JumpCrisscross 10 hours ago | parent [-]

> Easy solution: Repeal Section 230

May I suggest only repealing it for companies that generate more than a certain amount of revenue from advertising, or who have more than N users and have algorithmic content elevation?

breadwinner 10 hours ago | parent [-]

That seems like a reasonable middle ground.

breadwinner 11 hours ago | parent | prev [-]

If the government asks private companies to do that, then that's a violation of 1st amendment, isn't it?

This is the conundrum social media has created. In the past only the press, who were at least semi-responsible, had the ability to spread information on a massive scale. Social media changed that. Now anyone can spread information instantly on a massive scale, and often it is the conspiracy theories and incorrect information that people seek out.
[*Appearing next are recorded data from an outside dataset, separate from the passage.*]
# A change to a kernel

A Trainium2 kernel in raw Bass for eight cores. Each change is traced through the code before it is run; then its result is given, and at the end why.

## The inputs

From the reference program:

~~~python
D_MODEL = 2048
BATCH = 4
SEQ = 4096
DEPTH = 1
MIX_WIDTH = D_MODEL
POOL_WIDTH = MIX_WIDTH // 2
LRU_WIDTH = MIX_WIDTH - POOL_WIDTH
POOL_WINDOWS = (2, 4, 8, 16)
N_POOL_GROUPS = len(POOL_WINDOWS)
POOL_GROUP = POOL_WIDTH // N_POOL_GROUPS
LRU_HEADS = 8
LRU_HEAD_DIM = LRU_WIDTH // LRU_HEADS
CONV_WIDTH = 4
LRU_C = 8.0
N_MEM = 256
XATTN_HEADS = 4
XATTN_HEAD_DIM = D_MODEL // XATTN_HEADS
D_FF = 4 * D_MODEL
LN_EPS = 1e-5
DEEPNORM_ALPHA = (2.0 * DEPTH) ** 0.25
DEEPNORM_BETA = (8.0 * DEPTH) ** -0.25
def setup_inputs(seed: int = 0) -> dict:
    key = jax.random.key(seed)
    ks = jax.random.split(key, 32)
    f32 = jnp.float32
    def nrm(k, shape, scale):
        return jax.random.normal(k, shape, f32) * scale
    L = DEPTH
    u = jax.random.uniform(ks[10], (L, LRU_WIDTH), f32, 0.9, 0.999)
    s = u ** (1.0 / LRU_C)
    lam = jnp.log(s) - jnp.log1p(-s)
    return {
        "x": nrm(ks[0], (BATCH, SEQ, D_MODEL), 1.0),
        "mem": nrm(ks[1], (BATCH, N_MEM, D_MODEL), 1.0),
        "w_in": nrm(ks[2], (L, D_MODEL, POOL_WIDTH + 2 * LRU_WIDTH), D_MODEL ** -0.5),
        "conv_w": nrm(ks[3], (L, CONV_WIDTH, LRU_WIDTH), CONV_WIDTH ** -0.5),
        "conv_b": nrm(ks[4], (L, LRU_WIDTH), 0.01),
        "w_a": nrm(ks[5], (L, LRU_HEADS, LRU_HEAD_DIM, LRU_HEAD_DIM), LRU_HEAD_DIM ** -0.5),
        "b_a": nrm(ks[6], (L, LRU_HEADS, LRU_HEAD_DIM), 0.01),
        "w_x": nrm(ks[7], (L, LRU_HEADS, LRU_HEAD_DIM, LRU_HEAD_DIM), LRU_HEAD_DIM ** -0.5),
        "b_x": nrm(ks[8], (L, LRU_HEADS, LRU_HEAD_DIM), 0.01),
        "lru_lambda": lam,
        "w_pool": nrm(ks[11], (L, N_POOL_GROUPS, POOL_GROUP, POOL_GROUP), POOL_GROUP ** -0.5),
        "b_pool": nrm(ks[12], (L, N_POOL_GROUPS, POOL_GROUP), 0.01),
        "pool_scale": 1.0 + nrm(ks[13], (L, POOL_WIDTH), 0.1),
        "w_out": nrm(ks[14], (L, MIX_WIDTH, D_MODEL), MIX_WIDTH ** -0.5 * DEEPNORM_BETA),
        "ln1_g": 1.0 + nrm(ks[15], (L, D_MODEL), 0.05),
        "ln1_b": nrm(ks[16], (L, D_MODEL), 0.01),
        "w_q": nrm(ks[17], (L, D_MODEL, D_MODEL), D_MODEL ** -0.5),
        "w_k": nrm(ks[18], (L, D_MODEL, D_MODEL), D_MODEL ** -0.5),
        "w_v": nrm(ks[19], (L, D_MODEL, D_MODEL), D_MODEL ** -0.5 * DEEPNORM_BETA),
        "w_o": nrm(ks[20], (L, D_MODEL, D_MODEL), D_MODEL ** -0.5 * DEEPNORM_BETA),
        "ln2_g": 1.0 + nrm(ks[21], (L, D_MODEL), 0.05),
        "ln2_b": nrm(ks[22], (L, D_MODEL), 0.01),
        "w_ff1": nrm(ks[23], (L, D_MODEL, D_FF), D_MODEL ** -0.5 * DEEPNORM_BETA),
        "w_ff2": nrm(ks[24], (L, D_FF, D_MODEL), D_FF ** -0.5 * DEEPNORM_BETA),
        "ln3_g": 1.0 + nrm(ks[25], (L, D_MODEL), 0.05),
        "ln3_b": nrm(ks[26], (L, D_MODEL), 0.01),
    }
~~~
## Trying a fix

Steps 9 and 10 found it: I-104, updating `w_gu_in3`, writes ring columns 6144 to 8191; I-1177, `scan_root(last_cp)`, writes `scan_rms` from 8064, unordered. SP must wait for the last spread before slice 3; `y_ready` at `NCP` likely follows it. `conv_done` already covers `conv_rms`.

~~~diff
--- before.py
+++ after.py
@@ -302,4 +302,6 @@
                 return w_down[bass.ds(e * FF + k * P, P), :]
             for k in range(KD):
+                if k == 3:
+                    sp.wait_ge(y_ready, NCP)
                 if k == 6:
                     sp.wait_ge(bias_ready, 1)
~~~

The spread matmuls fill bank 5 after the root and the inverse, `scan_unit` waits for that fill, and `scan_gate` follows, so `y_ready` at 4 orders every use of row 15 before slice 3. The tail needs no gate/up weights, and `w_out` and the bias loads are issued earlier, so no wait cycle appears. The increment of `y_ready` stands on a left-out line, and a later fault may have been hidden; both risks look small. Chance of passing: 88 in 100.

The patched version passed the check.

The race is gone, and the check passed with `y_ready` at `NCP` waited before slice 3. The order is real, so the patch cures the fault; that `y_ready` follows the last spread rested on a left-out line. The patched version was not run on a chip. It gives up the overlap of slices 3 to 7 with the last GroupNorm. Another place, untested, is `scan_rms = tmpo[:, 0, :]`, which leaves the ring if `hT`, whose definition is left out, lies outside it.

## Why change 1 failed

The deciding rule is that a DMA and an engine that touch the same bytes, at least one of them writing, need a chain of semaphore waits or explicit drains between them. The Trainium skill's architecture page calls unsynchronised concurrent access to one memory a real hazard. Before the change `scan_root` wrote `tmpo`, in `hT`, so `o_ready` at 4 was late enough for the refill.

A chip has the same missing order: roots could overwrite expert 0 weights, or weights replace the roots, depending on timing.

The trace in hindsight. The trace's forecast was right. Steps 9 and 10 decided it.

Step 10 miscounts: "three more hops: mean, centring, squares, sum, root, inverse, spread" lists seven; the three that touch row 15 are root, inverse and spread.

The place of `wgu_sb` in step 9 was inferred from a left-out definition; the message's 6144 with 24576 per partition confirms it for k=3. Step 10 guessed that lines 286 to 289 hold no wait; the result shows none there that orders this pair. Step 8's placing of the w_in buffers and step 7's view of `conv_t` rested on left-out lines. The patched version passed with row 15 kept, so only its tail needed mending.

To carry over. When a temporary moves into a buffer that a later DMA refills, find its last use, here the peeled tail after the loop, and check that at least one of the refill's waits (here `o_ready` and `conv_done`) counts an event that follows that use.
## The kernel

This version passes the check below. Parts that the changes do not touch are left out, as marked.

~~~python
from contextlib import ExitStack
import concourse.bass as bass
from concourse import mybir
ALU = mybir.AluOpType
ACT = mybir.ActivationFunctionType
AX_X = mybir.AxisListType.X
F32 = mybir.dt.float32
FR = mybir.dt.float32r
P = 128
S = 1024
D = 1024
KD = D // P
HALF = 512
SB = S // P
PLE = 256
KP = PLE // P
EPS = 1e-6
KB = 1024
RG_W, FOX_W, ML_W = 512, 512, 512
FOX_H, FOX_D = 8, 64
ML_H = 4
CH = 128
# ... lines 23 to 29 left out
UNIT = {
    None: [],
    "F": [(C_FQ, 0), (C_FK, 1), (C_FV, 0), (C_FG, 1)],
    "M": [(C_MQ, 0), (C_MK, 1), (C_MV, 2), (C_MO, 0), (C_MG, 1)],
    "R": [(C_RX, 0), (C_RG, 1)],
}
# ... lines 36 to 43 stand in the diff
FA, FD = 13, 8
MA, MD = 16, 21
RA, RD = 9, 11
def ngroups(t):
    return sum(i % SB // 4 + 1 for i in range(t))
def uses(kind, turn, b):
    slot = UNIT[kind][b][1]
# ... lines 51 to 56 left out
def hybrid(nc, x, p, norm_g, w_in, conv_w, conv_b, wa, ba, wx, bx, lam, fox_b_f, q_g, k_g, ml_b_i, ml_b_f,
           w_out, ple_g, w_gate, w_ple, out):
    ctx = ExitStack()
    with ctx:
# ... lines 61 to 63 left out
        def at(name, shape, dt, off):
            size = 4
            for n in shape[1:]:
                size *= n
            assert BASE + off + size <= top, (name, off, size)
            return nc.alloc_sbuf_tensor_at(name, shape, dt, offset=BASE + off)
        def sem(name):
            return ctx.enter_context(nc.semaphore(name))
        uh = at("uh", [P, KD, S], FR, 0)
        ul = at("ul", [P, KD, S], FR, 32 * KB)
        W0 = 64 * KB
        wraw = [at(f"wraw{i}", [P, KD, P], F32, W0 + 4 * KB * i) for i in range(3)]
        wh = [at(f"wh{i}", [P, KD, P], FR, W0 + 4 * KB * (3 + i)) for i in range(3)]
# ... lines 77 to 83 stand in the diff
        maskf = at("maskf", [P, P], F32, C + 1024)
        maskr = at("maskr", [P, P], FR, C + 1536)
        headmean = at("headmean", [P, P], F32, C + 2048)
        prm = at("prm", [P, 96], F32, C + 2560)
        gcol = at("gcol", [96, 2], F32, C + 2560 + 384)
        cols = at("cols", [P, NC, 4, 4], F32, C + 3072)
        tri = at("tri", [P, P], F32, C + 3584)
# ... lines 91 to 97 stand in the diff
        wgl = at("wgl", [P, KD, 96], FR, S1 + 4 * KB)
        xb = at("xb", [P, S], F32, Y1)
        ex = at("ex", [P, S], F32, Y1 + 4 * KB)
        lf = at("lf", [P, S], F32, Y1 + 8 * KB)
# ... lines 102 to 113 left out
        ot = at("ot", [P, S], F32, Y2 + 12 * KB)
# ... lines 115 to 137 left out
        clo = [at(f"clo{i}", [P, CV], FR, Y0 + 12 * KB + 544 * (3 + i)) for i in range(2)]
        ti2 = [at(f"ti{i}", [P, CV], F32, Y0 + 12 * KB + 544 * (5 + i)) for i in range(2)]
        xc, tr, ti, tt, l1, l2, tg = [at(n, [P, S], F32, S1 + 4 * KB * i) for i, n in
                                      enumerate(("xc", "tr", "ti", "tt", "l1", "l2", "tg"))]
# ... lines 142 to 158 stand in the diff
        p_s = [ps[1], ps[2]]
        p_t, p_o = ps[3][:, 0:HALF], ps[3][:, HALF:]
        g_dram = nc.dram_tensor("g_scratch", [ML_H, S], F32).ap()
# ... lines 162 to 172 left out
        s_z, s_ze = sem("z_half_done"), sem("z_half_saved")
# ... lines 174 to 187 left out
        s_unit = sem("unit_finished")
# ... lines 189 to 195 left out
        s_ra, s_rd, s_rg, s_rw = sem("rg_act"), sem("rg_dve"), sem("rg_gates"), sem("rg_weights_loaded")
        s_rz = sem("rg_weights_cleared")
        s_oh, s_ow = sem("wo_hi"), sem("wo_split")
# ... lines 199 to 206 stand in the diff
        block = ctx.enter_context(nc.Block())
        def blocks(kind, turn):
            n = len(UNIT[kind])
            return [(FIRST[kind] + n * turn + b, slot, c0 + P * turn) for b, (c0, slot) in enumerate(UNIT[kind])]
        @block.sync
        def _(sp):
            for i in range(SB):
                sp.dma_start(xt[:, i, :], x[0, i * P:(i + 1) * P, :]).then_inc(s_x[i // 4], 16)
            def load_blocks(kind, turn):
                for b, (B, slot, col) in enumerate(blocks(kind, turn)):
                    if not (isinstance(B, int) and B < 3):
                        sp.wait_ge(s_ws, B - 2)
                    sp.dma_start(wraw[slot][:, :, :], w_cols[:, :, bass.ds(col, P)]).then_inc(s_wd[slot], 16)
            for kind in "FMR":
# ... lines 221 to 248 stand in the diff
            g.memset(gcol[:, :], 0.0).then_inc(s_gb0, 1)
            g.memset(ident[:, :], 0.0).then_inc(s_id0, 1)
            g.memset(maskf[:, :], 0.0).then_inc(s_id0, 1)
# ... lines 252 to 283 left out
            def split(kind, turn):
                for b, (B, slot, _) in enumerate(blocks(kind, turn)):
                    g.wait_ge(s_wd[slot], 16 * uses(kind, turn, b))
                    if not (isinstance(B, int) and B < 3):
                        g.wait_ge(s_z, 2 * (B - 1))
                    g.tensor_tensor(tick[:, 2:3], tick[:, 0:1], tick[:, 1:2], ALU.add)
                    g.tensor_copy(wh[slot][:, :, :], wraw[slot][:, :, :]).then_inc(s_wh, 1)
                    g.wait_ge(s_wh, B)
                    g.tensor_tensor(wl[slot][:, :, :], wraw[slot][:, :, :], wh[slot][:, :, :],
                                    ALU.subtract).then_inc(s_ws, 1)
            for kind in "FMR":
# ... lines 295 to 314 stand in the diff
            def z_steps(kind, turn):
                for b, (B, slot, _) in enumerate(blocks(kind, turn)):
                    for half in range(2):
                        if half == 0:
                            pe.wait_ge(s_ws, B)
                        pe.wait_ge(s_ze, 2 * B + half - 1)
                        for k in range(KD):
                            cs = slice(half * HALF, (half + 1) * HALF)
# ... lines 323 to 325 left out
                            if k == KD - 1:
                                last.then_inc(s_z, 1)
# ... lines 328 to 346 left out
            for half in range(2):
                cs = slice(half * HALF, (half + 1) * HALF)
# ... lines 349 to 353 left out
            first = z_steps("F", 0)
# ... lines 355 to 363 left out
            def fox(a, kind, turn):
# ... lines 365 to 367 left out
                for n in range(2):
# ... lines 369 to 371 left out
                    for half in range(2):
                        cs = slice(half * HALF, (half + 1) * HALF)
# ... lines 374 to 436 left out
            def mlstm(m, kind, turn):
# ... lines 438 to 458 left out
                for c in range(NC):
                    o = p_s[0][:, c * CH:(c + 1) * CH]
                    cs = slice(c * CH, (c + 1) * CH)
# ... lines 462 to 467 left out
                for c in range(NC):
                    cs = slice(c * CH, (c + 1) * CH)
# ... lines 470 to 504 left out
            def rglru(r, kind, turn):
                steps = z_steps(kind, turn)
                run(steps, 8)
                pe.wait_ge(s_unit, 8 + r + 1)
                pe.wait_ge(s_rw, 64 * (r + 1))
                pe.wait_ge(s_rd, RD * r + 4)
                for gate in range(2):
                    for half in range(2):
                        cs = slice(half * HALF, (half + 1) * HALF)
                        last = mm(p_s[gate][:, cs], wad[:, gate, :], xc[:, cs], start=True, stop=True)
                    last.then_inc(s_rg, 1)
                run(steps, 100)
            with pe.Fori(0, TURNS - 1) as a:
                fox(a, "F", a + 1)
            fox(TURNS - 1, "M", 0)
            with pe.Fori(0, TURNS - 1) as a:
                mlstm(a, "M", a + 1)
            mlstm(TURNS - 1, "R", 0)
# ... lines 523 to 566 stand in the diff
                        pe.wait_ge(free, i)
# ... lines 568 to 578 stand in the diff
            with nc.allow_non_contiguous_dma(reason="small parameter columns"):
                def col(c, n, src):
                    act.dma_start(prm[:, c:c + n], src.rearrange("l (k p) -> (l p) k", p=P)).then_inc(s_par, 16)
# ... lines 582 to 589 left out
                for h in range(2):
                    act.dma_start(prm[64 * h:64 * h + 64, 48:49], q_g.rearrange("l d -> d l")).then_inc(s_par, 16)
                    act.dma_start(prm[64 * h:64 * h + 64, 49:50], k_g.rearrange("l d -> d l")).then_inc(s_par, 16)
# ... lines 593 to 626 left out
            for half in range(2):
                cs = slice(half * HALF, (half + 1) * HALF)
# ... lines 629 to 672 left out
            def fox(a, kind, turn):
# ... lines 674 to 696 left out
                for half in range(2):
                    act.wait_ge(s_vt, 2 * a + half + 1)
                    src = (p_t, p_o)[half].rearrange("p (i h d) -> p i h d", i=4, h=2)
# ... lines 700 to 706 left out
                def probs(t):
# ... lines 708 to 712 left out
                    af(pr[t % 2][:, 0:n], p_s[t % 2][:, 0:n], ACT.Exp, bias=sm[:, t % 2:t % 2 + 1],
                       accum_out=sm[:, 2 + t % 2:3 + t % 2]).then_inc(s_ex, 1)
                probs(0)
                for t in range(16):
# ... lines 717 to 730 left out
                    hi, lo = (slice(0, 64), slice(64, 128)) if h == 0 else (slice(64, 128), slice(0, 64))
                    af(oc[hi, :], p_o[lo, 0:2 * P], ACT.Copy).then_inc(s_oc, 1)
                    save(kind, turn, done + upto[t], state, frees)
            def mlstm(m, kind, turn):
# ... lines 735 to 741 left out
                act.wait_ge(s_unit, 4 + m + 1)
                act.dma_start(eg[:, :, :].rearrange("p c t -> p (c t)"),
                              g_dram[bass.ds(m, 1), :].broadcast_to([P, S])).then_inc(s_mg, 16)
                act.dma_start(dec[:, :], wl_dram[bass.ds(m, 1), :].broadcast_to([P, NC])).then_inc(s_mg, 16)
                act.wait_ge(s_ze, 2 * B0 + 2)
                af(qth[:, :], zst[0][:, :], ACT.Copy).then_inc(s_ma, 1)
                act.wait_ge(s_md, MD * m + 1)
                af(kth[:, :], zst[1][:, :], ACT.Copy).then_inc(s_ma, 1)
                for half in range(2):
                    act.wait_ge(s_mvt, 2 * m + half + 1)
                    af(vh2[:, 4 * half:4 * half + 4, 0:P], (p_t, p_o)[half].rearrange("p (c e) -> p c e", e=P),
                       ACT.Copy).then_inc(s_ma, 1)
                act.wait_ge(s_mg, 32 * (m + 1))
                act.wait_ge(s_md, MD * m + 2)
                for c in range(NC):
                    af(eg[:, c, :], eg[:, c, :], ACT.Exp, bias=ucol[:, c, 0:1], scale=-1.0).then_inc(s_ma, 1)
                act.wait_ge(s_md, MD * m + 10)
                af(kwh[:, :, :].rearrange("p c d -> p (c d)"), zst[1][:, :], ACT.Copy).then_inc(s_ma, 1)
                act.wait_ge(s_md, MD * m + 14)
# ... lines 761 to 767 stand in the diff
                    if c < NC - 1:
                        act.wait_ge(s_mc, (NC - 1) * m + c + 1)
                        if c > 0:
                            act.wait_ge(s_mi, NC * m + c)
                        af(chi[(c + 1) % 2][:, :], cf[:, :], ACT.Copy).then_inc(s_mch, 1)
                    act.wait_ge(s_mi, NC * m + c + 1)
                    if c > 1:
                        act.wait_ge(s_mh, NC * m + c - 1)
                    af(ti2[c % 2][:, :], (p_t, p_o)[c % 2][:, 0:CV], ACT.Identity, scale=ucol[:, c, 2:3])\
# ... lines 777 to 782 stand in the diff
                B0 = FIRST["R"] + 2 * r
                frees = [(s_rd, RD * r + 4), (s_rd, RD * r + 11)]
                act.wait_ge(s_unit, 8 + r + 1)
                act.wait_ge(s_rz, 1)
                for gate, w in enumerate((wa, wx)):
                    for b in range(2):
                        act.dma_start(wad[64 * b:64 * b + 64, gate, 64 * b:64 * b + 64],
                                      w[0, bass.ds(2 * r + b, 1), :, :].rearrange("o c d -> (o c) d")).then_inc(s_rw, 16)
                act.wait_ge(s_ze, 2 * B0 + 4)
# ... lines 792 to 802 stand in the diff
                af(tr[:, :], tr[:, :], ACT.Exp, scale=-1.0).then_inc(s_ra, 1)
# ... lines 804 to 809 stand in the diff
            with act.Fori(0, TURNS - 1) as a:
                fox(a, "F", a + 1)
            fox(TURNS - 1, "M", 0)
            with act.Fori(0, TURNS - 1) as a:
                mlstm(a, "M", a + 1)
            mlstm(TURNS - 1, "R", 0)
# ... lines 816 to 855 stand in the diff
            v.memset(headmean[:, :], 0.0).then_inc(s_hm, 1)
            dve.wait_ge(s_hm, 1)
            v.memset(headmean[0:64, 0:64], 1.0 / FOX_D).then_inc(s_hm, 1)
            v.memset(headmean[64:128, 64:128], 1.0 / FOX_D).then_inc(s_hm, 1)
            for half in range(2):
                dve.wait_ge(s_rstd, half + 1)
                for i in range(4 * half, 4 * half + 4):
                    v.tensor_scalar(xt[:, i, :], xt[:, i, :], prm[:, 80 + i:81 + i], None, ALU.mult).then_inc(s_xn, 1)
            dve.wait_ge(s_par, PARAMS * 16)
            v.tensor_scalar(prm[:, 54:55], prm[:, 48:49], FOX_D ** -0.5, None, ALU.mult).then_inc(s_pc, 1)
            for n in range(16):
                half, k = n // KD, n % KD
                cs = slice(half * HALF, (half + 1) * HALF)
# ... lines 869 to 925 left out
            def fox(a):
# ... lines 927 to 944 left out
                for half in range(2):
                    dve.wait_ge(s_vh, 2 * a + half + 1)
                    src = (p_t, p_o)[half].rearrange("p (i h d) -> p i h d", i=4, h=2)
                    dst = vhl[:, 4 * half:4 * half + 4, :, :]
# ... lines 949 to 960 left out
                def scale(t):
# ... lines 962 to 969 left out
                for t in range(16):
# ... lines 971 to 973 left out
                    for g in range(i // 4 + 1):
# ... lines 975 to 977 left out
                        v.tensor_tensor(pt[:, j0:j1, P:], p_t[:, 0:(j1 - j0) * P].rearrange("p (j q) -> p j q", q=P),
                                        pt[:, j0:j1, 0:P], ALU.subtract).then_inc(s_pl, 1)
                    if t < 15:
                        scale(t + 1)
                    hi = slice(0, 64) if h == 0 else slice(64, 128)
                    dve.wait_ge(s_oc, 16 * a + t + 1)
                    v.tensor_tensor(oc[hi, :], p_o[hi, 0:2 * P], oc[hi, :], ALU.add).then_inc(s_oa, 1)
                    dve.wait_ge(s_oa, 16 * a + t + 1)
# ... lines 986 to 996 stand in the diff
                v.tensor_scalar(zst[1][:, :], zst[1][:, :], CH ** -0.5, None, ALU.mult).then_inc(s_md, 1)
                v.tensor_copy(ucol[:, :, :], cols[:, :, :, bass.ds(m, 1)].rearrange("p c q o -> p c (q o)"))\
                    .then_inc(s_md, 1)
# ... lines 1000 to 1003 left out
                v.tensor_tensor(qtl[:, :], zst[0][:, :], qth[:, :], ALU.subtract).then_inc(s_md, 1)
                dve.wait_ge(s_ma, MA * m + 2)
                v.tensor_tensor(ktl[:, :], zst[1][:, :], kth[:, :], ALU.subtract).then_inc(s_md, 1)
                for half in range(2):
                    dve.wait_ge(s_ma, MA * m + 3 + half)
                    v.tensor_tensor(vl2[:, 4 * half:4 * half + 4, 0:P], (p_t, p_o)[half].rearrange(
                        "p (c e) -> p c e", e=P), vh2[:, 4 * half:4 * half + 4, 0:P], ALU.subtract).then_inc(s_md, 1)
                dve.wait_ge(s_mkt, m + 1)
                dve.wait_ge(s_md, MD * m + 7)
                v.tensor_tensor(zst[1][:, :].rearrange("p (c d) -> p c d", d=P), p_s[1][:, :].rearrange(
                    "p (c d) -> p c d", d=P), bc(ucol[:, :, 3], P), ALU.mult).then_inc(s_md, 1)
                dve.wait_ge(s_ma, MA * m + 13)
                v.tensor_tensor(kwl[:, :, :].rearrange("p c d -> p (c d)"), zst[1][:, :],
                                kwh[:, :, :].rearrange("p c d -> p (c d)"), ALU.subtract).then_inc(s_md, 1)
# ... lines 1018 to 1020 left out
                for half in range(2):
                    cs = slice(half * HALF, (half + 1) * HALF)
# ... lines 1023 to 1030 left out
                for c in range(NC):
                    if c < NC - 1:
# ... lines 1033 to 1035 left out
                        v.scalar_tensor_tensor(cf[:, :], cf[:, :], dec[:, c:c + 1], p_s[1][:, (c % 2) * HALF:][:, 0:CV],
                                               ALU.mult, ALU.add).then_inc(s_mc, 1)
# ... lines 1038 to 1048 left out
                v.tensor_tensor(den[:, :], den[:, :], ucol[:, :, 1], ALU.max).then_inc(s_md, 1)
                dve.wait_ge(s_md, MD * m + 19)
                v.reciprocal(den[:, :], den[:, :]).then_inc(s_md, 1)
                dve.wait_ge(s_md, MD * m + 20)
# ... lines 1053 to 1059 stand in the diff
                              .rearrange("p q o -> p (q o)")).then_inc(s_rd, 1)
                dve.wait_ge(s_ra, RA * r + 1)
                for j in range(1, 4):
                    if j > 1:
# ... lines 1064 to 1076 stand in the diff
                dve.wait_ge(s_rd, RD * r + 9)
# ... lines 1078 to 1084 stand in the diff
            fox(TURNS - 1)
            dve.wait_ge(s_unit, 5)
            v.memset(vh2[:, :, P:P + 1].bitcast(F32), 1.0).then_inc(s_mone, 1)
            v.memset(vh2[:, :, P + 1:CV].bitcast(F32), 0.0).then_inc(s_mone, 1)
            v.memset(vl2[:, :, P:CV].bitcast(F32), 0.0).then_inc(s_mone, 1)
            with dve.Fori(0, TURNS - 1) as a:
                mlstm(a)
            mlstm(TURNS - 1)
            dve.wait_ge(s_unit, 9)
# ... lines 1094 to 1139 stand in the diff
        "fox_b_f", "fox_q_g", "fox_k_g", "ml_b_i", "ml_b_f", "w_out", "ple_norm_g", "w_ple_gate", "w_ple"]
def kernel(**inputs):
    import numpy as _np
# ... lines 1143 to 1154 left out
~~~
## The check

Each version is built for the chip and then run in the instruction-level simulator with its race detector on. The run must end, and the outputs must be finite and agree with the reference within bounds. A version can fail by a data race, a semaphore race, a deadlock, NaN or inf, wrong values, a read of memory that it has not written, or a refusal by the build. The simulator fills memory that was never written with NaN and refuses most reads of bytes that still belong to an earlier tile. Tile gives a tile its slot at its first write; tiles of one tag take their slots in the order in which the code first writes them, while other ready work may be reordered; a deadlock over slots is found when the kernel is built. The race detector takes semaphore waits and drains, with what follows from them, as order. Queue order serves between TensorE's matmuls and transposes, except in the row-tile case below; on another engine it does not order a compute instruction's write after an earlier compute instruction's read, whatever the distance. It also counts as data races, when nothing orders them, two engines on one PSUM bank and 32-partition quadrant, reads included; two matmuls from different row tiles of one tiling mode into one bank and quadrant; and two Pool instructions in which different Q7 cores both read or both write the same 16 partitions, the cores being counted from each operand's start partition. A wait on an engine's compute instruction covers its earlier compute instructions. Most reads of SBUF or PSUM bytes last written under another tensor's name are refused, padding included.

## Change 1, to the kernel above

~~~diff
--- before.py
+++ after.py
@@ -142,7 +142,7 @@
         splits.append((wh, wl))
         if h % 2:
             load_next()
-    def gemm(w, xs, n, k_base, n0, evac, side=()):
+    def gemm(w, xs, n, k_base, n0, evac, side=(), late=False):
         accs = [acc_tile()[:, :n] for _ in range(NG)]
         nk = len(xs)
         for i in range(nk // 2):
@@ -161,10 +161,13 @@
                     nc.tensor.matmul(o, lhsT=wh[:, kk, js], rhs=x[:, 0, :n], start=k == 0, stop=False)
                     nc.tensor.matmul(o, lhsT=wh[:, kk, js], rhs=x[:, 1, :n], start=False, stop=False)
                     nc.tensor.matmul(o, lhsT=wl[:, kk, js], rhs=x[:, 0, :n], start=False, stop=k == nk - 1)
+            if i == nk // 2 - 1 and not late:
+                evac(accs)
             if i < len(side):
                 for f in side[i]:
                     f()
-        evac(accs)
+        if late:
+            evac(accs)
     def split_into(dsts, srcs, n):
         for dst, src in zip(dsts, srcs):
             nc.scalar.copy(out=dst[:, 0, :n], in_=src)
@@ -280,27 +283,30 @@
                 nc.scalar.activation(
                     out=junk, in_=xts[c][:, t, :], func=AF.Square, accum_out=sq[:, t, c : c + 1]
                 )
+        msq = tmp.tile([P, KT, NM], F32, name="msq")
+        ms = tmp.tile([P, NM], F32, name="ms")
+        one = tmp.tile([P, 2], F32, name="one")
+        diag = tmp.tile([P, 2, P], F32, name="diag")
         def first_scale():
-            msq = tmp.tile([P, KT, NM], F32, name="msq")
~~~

"We were a bit naive: we thought the internet, with the availability of information, would make us all a lot more factual. The fact that people would seek out—kind of a niche of misinformation—we were a bit naive." -- Bill Gates to Oprah, on "AI and the Future of us".

JumpCrisscross 11 hours ago | parent [-]

> If the government asks private companies to do that, then that's a violation of 1st amendment, isn't it?

Yes. An unfortunate conclusion I’m approaching (but have not reached, and frankly don’t want to reach) is the First Amendment doesn’t work in a country that’s increasingly illiterate and addicted to ad-powered algorithmic social media.

breadwinner 10 hours ago | parent [-]

It is social media that is the root problem.

On the internet everything can appear equally legitimate. Breitbart looks as legit as the BBC. Sacha Baron Cohen https://www.youtube.com/watch?v=ymaWq5yZIYM

Excerpts:

Voltaire was right when he said "Those who can make you believe absurdities can make you commit atrocities." And social media lets authoritarians push absurdities to millions of people.

Freedom of speech is not freedom of reach. Sadly There will always be racists, misogynists, anti-Semites, and child abusers. We should not be giving bigots and pedophiles a free platform to amplify their views and target their victims.

Zuckerberg says people should decide what's credible, not tech companies. When 2/3rds of millennials have not heard of Auschwitz how are they supposed to know what's true? There is such a thing as objective truth. Facts do exist.